Dataset items
- Opening Delimiter -
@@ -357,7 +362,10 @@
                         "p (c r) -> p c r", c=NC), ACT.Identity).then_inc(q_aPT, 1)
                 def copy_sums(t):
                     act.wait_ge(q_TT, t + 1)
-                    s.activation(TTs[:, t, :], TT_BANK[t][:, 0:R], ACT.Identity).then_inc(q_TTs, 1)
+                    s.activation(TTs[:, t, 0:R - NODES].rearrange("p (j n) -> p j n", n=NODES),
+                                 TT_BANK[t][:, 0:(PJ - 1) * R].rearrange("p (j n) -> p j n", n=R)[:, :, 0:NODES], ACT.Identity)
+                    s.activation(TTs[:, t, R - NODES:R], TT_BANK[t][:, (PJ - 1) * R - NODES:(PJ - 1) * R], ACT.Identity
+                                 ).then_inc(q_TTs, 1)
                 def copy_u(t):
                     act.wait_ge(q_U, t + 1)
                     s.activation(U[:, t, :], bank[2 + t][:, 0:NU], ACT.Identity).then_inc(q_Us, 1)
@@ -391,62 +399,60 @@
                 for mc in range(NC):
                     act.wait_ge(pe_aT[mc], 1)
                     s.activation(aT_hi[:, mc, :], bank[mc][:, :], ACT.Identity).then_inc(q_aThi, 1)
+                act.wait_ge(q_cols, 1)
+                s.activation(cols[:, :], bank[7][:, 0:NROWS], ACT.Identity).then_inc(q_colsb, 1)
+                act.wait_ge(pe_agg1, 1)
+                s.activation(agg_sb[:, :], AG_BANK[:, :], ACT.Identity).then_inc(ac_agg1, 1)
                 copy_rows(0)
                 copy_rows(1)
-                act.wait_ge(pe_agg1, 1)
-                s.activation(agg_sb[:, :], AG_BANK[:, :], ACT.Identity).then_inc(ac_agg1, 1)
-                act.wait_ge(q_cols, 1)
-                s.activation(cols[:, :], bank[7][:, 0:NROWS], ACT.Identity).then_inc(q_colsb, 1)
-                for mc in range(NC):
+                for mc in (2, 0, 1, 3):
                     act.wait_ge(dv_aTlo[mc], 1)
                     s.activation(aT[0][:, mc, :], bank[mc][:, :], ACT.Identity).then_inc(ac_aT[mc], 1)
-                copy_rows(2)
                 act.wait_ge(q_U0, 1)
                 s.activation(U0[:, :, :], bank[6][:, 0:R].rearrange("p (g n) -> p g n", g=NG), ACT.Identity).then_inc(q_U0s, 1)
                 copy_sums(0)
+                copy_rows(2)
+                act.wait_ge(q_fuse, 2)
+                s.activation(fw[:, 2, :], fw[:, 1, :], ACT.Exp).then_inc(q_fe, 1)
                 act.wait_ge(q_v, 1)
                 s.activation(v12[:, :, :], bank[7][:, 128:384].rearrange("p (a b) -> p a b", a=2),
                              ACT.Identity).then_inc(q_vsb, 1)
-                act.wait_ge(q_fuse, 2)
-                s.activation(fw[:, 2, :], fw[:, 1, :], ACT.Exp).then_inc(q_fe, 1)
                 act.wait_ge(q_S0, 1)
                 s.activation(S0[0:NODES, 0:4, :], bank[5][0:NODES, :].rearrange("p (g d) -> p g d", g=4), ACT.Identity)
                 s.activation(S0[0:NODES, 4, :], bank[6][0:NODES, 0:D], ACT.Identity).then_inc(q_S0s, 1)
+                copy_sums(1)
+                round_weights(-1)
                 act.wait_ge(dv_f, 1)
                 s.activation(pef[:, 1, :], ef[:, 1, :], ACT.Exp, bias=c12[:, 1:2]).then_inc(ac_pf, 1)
- Closing Delimiter -
> Action item
Output all of the entries without altering a single word.

> Solution for this problem
@@ -357,7 +362,10 @@
                         "p (c r) -> p c r", c=NC), ACT.Identity).then_inc(q_aPT, 1)
                 def copy_sums(t):
                     act.wait_ge(q_TT, t + 1)
-                    s.activation(TTs[:, t, :], TT_BANK[t][:, 0:R], ACT.Identity).then_inc(q_TTs, 1)
+                    s.activation(TTs[:, t, 0:R - NODES].rearrange("p (j n) -> p j n", n=NODES),
+                                 TT_BANK[t][:, 0:(PJ - 1) * R].rearrange("p (j n) -> p j n", n=R)[:, :, 0:NODES], ACT.Identity)
+                    s.activation(TTs[:, t, R - NODES:R], TT_BANK[t][:, (PJ - 1) * R - NODES:(PJ - 1) * R], ACT.Identity
+                                 ).then_inc(q_TTs, 1)
                 def copy_u(t):
                     act.wait_ge(q_U, t + 1)
                     s.activation(U[:, t, :], bank[2 + t][:, 0:NU], ACT.Identity).then_inc(q_Us, 1)
@@ -391,62 +399,60 @@
                 for mc in range(NC):
                     act.wait_ge(pe_aT[mc], 1)
                     s.activation(aT_hi[:, mc, :], bank[mc][:, :], ACT.Identity).then_inc(q_aThi, 1)
+                act.wait_ge(q_cols, 1)
+                s.activation(cols[:, :], bank[7][:, 0:NROWS], ACT.Identity).then_inc(q_colsb, 1)
+                act.wait_ge(pe_agg1, 1)
+                s.activation(agg_sb[:, :], AG_BANK[:, :], ACT.Identity).then_inc(ac_agg1, 1)
                 copy_rows(0)
                 copy_rows(1)
-                act.wait_ge(pe_agg1, 1)
-                s.activation(agg_sb[:, :], AG_BANK[:, :], ACT.Identity).then_inc(ac_agg1, 1)
-                act.wait_ge(q_cols, 1)
-                s.activation(cols[:, :], bank[7][:, 0:NROWS], ACT.Identity).then_inc(q_colsb, 1)
-                for mc in range(NC):
+                for mc in (2, 0, 1, 3):
                     act.wait_ge(dv_aTlo[mc], 1)
                     s.activation(aT[0][:, mc, :], bank[mc][:, :], ACT.Identity).then_inc(ac_aT[mc], 1)
-                copy_rows(2)
                 act.wait_ge(q_U0, 1)
                 s.activation(U0[:, :, :], bank[6][:, 0:R].rearrange("p (g n) -> p g n", g=NG), ACT.Identity).then_inc(q_U0s, 1)
                 copy_sums(0)
+                copy_rows(2)
+                act.wait_ge(q_fuse, 2)
+                s.activation(fw[:, 2, :], fw[:, 1, :], ACT.Exp).then_inc(q_fe, 1)
                 act.wait_ge(q_v, 1)
                 s.activation(v12[:, :, :], bank[7][:, 128:384].rearrange("p (a b) -> p a b", a=2),
                              ACT.Identity).then_inc(q_vsb, 1)
-                act.wait_ge(q_fuse, 2)
-                s.activation(fw[:, 2, :], fw[:, 1, :], ACT.Exp).then_inc(q_fe, 1)
                 act.wait_ge(q_S0, 1)
                 s.activation(S0[0:NODES, 0:4, :], bank[5][0:NODES, :].rearrange("p (g d) -> p g d", g=4), ACT.Identity)
                 s.activation(S0[0:NODES, 4, :], bank[6][0:NODES, 0:D], ACT.Identity).then_inc(q_S0s, 1)
+                copy_sums(1)
+                round_weights(-1)
                 act.wait_ge(dv_f, 1)
                 s.activation(pef[:, 1, :], ef[:, 1, :], ACT.Exp, bias=c12[:, 1:2]).then_inc(ac_pf, 1)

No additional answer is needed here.